—“CURT, ARE COMPLEX IDEAS INACCESSIBLE OR DOES IT JUST TAKE SOME PEOPLE LONGER?”—

While it should take 110 IQ to pass university courses there are people with 100IQ that manage to do it. (not that they’re taking the hardest courses).

As I understand it, it takes a lot longer to learn what exists, longer to learn what must be calculated by substitution, and the meaningful barrier is invention of what does not exist yet.

In other words, to be very good at chess you have to play a lot, and learn a lot of increasingly complex patterns. To be very good at math you have to use it a great deal and be very good at increasingly complex patterns. To be good a programming, you have to use it a great deal and be very good at increasingly complex patterns.

The barrier for people is usually frustration and exhaustion in that learning to apply those patterns by intuition and permutation is actually beyond some people. You would be horrified below 95 at how hard it is for people to learn the most basic things.

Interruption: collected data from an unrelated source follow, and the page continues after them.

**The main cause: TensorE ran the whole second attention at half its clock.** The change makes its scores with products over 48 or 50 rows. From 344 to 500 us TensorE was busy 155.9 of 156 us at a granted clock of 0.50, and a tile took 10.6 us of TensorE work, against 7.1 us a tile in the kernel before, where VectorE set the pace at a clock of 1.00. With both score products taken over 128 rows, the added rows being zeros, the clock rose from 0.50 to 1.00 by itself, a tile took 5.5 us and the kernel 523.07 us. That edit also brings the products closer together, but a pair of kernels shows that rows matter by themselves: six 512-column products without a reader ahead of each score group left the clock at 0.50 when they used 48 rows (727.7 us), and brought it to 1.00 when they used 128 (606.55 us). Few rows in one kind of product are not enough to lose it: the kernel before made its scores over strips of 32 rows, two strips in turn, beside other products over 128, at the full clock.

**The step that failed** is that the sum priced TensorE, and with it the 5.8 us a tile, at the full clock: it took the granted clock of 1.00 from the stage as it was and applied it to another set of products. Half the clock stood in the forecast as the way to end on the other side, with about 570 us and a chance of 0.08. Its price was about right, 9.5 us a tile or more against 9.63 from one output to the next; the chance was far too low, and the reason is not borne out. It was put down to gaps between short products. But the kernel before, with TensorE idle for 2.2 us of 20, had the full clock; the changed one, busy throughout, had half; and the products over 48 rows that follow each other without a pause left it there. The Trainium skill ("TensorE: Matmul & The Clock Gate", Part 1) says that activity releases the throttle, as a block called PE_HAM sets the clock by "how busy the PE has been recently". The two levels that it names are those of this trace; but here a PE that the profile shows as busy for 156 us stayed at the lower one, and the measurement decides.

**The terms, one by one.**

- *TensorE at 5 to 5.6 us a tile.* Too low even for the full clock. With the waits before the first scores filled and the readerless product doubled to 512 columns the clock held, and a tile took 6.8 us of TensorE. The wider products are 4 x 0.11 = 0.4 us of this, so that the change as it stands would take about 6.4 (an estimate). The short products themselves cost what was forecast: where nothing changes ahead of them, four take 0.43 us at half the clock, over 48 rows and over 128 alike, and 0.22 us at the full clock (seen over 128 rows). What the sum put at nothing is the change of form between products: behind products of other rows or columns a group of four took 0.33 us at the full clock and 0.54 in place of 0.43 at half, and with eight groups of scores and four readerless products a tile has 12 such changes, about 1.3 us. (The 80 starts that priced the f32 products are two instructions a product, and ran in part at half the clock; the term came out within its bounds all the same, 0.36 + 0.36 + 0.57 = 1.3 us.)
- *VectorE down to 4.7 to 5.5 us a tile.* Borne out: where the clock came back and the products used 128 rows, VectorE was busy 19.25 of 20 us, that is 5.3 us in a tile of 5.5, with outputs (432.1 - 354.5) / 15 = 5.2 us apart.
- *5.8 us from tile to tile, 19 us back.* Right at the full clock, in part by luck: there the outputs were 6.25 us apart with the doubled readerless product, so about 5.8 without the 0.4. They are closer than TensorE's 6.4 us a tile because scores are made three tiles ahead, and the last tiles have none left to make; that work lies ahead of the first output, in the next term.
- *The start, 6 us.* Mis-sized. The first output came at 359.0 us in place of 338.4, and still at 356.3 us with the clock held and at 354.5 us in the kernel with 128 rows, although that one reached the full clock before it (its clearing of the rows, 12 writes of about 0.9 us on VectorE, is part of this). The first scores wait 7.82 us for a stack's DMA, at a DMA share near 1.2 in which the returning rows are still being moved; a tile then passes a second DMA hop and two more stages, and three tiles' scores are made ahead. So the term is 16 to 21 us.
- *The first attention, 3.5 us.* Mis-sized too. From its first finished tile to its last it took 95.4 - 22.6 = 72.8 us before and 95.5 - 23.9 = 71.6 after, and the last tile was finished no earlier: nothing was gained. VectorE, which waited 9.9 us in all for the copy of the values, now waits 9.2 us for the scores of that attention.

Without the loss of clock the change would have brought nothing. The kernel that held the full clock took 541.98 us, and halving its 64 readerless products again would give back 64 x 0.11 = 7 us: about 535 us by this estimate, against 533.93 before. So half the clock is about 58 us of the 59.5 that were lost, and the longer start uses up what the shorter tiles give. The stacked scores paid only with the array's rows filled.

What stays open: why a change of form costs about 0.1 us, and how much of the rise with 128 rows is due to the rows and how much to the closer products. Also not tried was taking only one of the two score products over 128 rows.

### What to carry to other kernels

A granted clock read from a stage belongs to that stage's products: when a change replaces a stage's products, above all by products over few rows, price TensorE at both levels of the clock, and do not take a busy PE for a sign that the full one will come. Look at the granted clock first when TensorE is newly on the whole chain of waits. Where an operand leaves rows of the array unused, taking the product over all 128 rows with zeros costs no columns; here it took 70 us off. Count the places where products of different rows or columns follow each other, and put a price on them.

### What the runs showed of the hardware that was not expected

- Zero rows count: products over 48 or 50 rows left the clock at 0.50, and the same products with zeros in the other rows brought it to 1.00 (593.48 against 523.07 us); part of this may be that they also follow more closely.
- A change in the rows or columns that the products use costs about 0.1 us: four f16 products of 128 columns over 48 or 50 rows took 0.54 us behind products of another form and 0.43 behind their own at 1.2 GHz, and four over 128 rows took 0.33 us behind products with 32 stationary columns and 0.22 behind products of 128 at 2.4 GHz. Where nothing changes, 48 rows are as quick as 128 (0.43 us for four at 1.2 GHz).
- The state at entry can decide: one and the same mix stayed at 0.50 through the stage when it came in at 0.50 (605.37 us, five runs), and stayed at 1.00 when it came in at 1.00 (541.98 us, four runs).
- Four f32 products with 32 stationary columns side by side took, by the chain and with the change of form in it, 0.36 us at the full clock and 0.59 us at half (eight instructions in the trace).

I find most interesting is those children who are mentally retarded by because of their desire for approval, they will work endlessly to learn some simple thing that they can accomplish on their own.

The real problem we faces as a polity is the Dunning Kruger bias, which is that we tend to assume a little knowledge provides more understanding that it does. The example I understand best, is in the field I understand best, which is economics. In economics you can almost guarantee that the majority of economists will be wrong on any particular question of nuance. The reason being there are only four or five people who understand that question, and all of economics is counter-intuitive (which is why it’s so complicated). Yet all economists opine on some specialization that they are entirely ignorant of. This also mirrors the academic anchoring problem. In that, a survey of 1000 people on the street will yield better predictive results (of observable phenomenon) than the specialists will.

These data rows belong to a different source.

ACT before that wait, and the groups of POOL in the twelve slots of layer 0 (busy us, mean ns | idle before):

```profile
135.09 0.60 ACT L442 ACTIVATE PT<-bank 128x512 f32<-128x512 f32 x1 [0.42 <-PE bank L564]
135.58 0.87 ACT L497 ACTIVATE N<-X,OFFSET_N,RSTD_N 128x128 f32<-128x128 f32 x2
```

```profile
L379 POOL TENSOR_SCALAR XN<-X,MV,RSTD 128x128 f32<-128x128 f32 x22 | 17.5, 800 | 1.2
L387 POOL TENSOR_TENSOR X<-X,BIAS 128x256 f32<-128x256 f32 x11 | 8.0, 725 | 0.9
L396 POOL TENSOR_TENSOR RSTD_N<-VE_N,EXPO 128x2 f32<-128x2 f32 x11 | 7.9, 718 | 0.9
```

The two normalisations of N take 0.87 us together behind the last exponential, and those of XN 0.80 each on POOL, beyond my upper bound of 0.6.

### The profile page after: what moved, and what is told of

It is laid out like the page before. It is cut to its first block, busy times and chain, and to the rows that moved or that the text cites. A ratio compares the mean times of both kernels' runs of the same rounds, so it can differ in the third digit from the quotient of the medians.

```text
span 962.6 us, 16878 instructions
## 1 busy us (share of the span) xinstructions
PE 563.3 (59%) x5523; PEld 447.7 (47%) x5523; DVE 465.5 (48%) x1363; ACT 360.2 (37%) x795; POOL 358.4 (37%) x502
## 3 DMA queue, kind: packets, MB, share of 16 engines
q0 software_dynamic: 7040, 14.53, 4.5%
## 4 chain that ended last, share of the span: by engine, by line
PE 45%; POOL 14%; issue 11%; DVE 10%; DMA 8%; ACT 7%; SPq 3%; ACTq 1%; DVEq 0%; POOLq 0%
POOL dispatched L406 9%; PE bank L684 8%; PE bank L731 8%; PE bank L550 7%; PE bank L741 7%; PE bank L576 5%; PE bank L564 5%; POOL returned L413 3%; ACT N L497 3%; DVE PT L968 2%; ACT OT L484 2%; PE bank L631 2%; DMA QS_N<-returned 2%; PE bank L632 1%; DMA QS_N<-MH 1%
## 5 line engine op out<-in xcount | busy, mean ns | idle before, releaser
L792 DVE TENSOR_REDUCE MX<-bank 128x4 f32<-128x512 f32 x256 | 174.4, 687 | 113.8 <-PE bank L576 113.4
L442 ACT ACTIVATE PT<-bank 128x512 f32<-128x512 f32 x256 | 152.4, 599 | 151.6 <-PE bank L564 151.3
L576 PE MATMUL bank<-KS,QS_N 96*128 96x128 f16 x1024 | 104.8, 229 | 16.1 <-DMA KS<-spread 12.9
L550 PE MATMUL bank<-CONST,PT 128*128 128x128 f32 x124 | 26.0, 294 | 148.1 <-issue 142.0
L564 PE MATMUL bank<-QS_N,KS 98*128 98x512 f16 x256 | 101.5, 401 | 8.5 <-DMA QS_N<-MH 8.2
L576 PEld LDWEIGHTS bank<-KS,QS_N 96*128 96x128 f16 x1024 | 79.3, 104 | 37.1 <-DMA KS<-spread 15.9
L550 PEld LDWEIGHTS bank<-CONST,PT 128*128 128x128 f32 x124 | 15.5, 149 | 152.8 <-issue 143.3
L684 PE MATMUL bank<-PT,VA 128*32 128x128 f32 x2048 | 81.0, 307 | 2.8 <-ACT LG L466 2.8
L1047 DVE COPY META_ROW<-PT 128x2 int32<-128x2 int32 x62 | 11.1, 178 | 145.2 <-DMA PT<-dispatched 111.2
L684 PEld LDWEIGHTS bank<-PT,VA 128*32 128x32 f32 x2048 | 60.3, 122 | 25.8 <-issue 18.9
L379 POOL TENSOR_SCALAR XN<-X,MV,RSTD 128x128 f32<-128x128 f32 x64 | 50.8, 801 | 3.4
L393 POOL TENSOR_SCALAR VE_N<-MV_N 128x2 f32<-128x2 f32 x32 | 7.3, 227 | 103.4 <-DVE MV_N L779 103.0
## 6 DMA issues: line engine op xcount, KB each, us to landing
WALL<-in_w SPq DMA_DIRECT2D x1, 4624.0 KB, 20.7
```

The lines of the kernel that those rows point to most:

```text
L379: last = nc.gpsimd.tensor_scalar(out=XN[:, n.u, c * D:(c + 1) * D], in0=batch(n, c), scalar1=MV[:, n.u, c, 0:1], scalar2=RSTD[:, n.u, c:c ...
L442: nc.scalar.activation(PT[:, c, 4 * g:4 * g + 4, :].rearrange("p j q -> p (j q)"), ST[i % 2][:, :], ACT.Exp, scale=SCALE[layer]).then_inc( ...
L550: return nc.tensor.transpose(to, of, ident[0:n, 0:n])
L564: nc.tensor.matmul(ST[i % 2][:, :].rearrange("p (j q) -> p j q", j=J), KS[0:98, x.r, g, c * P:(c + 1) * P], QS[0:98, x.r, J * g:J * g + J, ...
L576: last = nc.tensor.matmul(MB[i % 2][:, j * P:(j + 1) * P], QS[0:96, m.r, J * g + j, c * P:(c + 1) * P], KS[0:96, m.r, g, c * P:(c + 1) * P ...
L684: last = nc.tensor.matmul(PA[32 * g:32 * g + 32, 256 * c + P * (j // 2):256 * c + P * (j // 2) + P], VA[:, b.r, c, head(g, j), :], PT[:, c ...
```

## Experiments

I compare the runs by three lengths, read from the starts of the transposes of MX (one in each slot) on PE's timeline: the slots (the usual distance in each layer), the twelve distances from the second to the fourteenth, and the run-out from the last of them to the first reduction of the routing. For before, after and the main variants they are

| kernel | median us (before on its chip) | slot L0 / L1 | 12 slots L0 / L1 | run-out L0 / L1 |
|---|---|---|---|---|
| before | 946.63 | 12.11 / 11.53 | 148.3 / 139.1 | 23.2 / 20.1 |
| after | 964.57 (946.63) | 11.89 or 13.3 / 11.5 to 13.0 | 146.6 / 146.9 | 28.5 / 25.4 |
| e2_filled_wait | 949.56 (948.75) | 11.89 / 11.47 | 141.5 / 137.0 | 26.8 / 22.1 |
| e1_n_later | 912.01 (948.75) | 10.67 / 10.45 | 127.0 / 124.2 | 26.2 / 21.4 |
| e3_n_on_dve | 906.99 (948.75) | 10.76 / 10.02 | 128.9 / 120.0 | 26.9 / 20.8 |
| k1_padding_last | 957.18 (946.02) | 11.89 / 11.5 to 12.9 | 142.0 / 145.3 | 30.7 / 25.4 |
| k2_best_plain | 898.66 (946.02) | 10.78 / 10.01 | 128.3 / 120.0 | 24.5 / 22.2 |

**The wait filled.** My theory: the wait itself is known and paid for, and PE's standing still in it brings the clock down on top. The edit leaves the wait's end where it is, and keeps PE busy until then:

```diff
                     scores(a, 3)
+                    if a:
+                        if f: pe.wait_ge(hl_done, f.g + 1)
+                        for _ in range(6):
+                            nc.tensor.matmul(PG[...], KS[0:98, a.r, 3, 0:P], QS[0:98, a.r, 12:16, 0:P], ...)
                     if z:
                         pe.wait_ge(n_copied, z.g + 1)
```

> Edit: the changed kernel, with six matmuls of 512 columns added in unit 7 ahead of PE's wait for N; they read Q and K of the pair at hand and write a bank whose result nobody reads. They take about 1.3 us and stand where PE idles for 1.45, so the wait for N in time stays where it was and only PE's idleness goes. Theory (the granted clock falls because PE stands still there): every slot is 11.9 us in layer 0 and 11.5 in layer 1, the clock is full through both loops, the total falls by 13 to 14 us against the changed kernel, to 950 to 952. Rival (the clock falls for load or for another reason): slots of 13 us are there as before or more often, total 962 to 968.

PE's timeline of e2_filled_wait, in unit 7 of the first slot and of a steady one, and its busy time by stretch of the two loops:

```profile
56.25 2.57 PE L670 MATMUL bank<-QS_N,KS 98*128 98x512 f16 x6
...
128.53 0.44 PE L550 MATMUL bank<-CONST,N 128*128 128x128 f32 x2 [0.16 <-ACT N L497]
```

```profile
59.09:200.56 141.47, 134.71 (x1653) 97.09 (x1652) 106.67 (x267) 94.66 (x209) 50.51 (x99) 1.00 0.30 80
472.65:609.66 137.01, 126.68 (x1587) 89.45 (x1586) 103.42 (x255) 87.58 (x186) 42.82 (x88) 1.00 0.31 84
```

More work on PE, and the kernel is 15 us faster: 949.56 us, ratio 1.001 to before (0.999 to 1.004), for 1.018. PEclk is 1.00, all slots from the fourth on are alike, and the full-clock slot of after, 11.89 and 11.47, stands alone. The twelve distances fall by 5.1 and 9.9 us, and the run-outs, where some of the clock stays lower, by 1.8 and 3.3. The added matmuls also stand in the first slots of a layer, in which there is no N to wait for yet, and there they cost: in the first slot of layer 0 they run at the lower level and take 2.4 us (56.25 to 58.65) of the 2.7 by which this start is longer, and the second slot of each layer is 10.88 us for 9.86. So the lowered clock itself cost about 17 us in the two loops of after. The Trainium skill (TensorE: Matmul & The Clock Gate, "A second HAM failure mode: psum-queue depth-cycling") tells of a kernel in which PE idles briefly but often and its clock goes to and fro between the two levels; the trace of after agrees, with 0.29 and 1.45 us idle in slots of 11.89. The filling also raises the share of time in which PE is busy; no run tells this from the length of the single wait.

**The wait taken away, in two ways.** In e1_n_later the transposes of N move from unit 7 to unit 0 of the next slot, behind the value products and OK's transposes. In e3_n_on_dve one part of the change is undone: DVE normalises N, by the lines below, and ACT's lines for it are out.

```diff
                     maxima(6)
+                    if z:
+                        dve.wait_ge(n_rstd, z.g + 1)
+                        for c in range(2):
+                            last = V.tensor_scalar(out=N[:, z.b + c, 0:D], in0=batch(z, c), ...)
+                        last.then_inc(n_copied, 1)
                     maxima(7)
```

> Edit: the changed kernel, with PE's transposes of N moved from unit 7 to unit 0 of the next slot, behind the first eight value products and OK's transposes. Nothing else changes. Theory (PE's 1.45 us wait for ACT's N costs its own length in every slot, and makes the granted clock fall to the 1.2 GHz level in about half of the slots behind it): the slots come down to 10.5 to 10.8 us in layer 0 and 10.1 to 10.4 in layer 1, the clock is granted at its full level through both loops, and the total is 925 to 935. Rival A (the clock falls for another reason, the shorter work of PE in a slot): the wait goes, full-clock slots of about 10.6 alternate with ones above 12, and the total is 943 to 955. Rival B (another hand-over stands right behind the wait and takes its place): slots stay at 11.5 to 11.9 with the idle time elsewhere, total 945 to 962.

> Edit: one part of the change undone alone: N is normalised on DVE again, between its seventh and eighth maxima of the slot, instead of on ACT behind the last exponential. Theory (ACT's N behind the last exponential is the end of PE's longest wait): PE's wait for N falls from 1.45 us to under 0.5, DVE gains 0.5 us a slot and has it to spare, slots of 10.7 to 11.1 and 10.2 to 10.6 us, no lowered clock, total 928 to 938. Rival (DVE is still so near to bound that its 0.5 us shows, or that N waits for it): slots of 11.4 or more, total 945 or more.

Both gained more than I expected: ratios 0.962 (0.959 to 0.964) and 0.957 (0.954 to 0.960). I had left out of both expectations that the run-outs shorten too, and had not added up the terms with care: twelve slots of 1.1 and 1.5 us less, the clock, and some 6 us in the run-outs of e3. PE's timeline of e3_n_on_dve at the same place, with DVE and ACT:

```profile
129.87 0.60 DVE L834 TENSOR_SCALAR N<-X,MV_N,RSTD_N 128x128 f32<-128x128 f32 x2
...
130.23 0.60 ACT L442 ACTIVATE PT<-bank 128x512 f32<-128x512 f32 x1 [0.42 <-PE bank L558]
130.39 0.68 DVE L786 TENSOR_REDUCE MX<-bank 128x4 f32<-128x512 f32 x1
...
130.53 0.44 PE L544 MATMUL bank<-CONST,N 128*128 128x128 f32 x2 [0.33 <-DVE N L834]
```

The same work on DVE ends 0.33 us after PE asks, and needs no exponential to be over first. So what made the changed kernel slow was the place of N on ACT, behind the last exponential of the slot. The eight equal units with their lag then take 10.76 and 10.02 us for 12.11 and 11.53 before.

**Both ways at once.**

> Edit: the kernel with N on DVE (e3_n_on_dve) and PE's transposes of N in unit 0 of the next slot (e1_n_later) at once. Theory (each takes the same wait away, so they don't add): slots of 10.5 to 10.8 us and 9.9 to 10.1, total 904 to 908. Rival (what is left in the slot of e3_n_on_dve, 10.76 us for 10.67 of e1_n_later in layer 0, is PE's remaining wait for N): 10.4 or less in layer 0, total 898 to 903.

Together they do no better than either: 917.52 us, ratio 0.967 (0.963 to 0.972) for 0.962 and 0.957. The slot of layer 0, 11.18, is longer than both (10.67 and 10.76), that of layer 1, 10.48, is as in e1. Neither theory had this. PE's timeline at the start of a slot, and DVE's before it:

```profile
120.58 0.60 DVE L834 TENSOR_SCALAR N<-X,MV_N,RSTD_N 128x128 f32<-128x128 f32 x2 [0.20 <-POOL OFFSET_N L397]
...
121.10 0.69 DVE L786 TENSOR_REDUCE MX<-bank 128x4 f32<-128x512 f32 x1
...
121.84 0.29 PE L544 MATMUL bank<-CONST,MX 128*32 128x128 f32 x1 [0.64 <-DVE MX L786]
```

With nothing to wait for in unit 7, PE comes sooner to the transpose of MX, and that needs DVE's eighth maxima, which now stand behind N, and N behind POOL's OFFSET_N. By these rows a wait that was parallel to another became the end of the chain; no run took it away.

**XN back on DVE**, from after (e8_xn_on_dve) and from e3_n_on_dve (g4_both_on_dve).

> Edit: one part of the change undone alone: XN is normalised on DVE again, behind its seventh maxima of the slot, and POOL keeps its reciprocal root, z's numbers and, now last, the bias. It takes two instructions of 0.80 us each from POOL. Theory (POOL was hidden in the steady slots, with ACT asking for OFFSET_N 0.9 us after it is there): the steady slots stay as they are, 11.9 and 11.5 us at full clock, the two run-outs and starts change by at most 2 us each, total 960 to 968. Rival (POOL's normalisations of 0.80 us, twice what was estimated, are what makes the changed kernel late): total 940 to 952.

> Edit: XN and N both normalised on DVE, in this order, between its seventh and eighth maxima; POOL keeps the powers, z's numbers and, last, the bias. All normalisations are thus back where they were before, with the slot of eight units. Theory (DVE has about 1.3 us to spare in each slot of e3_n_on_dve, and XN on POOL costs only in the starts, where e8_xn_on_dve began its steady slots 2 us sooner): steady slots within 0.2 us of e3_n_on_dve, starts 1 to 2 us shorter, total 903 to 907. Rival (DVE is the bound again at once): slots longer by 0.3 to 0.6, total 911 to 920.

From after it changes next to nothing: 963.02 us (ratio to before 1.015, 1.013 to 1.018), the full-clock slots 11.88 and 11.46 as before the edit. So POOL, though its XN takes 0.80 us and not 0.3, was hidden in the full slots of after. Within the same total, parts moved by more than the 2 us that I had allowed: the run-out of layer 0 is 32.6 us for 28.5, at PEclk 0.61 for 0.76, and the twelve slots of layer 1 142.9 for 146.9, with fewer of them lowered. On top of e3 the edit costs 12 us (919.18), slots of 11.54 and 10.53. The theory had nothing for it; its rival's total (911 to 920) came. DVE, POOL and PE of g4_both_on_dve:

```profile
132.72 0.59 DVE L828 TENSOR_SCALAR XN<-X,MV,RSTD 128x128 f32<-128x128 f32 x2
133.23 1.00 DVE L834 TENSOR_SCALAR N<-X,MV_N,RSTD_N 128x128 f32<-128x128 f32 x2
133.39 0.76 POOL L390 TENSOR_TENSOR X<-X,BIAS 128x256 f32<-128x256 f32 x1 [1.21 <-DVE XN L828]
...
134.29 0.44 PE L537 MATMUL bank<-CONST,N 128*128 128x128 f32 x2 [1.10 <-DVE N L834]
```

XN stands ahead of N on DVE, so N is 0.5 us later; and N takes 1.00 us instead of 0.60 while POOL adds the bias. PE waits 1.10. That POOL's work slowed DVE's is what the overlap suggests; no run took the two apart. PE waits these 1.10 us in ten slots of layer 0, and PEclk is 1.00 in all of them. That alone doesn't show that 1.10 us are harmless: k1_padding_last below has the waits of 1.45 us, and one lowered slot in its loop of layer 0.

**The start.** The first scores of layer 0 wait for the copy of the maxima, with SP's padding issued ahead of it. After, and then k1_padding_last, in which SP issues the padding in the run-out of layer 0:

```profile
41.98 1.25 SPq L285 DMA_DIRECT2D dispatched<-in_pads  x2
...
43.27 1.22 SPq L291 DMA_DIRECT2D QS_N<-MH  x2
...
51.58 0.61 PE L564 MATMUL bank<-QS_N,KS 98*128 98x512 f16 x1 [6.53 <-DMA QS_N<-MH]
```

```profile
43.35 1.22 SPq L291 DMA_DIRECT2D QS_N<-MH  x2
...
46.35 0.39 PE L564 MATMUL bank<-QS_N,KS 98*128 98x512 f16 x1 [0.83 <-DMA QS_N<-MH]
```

My greatest frustration is the “Island 120” group, which is people able to graduate from non-STEM courses but not STEM courses, and virtue signal that they belong to the island 120’s group, but who vastly overestimate their understanding and vastly over express their confidence. The 120’s are the range where you know enough to be dangerous by convincing a large body of people you know enough. (the media).

This behavior is equivalent to a cult where all members are convinced of their wisdom simply because they all believe the same nonsense. In my understanding of western civilization today, those people play a disproportionate role in information sharing – and most of what they think is nonsense.

Reality is always quite simple, it’s just often less pleasant than we imagine it to be.